YOUR OBJECTIVE: Go over the data below line by line, and state how many lines contain the string "sums". Give the number only.

- Opening Delimiter -

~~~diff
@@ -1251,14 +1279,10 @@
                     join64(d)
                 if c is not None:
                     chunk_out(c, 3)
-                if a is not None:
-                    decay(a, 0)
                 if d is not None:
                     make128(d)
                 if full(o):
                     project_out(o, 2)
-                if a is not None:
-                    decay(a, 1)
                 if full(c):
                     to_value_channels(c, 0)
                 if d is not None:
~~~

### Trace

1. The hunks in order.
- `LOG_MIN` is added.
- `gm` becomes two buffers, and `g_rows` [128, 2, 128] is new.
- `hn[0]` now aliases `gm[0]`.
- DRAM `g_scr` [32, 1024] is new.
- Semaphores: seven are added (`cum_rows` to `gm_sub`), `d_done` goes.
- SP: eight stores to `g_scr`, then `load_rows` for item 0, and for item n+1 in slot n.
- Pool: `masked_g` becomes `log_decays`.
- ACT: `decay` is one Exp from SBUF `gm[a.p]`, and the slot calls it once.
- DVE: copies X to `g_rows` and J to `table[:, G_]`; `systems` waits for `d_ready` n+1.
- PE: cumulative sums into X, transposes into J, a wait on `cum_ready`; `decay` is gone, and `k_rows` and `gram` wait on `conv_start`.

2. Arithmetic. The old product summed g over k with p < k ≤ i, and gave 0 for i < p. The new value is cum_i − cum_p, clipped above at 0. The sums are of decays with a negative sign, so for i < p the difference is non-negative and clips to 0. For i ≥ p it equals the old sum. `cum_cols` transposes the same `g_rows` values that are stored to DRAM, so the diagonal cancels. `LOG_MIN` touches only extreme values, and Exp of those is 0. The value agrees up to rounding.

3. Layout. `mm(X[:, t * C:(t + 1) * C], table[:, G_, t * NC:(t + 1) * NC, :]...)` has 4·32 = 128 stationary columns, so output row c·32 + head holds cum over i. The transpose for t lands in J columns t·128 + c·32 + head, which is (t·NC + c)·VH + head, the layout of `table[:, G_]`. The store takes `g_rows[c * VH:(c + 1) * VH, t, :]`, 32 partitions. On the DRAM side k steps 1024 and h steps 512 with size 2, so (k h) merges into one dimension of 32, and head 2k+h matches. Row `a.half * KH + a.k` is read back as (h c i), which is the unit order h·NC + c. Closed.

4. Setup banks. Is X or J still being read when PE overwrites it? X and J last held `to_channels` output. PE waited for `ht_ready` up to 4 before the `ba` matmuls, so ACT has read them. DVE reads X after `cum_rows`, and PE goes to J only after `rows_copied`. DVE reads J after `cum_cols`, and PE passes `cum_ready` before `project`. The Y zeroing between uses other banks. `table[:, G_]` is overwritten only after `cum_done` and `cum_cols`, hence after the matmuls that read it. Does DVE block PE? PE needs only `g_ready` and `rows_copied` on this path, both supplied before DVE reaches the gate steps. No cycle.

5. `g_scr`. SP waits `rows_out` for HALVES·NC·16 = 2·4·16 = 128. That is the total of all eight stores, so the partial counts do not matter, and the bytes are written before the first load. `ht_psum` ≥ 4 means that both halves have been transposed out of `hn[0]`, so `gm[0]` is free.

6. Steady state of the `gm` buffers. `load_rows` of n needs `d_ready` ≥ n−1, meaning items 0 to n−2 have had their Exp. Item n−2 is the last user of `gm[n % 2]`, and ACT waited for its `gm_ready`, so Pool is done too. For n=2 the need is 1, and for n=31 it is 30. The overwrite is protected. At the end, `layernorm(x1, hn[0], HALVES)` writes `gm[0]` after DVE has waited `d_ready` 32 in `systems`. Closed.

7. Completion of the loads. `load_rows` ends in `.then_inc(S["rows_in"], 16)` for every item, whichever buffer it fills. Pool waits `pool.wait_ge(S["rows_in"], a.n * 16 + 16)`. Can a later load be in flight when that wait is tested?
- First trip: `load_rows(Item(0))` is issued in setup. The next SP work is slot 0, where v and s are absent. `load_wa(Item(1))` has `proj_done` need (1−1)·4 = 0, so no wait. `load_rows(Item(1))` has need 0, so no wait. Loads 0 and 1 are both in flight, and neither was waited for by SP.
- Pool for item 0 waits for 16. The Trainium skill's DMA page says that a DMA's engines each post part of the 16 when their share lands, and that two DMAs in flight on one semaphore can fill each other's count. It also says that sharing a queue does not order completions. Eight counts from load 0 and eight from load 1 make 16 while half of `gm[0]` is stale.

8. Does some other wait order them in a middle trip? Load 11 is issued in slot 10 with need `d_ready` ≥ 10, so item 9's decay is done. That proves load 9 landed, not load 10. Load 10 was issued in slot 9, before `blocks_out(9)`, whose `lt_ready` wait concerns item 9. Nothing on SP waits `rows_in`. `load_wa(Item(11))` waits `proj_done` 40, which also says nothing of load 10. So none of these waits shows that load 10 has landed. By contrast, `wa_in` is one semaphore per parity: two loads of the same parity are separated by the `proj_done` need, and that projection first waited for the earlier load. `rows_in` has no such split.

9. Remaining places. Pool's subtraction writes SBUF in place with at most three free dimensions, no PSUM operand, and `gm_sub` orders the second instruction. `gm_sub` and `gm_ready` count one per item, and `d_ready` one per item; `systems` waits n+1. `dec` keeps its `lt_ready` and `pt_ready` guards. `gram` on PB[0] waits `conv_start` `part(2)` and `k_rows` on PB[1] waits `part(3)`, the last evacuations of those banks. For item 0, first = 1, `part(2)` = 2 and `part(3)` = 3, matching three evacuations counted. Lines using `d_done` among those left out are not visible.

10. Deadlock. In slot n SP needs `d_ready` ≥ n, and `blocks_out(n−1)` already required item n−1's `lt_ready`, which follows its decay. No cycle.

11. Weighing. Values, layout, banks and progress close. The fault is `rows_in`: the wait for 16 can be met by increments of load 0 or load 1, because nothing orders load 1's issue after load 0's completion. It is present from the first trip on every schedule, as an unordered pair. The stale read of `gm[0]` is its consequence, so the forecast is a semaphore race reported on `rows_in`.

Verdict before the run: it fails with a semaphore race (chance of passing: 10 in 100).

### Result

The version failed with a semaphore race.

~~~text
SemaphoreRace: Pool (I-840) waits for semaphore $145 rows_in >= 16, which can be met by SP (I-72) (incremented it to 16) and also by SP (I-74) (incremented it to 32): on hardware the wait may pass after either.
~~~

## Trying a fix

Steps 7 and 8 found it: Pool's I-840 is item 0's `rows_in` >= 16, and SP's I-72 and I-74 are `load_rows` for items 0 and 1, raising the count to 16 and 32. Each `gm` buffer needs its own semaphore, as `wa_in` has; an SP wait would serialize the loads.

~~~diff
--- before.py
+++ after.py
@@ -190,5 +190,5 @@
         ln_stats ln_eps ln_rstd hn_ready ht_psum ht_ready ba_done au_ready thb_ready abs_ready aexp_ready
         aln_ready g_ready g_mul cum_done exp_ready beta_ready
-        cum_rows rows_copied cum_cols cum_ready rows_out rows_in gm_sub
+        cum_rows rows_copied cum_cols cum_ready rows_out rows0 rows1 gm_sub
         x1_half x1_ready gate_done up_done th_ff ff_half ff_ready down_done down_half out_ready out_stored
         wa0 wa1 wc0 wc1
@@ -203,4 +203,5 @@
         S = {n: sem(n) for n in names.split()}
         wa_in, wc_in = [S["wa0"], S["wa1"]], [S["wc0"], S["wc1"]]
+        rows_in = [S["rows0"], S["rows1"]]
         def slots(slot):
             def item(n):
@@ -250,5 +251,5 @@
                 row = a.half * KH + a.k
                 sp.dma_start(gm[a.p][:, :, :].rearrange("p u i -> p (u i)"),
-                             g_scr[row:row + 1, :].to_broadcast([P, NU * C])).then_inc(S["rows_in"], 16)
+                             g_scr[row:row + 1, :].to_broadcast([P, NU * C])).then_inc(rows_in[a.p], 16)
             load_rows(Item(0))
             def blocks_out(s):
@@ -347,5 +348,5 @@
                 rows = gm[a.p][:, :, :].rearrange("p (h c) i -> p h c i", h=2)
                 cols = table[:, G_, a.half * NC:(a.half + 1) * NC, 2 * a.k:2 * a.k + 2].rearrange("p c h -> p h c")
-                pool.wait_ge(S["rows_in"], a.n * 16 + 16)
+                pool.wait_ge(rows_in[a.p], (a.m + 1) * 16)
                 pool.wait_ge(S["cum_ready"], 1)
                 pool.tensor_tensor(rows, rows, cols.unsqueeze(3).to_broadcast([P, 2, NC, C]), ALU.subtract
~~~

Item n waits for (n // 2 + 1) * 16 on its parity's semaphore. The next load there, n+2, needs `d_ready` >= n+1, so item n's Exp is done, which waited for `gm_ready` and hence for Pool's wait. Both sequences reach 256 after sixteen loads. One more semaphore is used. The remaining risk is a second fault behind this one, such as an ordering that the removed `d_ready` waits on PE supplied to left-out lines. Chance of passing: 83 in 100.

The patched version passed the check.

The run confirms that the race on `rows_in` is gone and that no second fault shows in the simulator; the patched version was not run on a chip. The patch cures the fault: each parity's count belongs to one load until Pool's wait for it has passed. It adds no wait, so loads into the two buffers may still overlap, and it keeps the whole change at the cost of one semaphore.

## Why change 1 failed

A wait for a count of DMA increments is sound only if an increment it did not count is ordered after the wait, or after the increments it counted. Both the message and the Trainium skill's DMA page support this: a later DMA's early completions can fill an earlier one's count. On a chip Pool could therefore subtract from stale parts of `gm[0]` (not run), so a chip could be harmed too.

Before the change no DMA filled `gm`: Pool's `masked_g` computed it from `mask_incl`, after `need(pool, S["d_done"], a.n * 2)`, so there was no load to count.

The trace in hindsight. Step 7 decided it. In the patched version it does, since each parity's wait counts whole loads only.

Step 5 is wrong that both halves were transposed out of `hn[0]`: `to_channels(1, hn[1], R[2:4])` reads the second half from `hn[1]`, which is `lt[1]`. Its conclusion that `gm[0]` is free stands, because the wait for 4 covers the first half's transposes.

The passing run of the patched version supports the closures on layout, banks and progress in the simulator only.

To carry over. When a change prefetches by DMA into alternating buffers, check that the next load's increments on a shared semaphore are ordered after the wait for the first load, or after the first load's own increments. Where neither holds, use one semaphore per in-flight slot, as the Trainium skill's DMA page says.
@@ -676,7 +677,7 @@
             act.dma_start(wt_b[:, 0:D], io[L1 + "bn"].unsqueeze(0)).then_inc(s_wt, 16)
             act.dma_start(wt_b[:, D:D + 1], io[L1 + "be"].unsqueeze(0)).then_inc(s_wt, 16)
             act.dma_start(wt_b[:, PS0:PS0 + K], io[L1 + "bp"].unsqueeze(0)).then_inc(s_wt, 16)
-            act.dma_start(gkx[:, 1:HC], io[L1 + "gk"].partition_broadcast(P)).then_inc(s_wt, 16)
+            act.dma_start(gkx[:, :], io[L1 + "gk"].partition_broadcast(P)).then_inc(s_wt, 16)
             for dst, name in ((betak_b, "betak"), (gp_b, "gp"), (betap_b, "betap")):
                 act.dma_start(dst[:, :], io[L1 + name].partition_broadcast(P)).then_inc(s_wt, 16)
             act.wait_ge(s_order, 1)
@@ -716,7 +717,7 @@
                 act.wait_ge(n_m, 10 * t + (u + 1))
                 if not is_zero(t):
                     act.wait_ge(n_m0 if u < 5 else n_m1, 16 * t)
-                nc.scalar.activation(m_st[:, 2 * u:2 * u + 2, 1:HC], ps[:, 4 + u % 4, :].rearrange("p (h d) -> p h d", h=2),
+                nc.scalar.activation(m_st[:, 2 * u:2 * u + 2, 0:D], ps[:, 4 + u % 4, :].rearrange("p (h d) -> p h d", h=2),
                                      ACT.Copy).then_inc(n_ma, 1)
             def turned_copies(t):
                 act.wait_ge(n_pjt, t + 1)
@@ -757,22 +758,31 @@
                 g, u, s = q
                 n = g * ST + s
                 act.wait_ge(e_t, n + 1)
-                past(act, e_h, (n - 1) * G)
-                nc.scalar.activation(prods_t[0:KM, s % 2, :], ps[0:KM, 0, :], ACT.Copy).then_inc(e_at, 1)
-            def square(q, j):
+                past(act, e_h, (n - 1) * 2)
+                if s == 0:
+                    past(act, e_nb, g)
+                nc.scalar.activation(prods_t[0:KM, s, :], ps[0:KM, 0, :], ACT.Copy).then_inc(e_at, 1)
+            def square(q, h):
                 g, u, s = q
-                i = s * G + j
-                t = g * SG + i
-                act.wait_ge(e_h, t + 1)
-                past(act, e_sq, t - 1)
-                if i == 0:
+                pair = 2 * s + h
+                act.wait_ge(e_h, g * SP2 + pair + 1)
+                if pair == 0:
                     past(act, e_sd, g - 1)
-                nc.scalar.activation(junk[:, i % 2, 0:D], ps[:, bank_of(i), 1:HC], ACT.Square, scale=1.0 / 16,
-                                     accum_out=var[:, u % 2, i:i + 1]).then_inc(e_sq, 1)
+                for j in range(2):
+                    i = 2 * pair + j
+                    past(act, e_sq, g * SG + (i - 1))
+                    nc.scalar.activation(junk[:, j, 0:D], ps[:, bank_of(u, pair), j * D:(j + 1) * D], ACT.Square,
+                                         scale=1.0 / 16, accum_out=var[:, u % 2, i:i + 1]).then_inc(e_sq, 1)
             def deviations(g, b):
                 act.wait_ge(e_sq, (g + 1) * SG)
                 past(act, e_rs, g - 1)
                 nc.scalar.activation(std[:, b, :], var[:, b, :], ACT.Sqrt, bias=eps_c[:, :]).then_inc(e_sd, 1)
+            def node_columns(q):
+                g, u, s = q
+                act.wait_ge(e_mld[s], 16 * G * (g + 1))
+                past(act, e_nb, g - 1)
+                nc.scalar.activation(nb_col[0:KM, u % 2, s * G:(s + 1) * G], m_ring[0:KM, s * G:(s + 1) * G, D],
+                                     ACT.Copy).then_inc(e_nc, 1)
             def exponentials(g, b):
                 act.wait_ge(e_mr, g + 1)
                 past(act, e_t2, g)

- Closing Delimiter -

WORKED SOLUTION: 2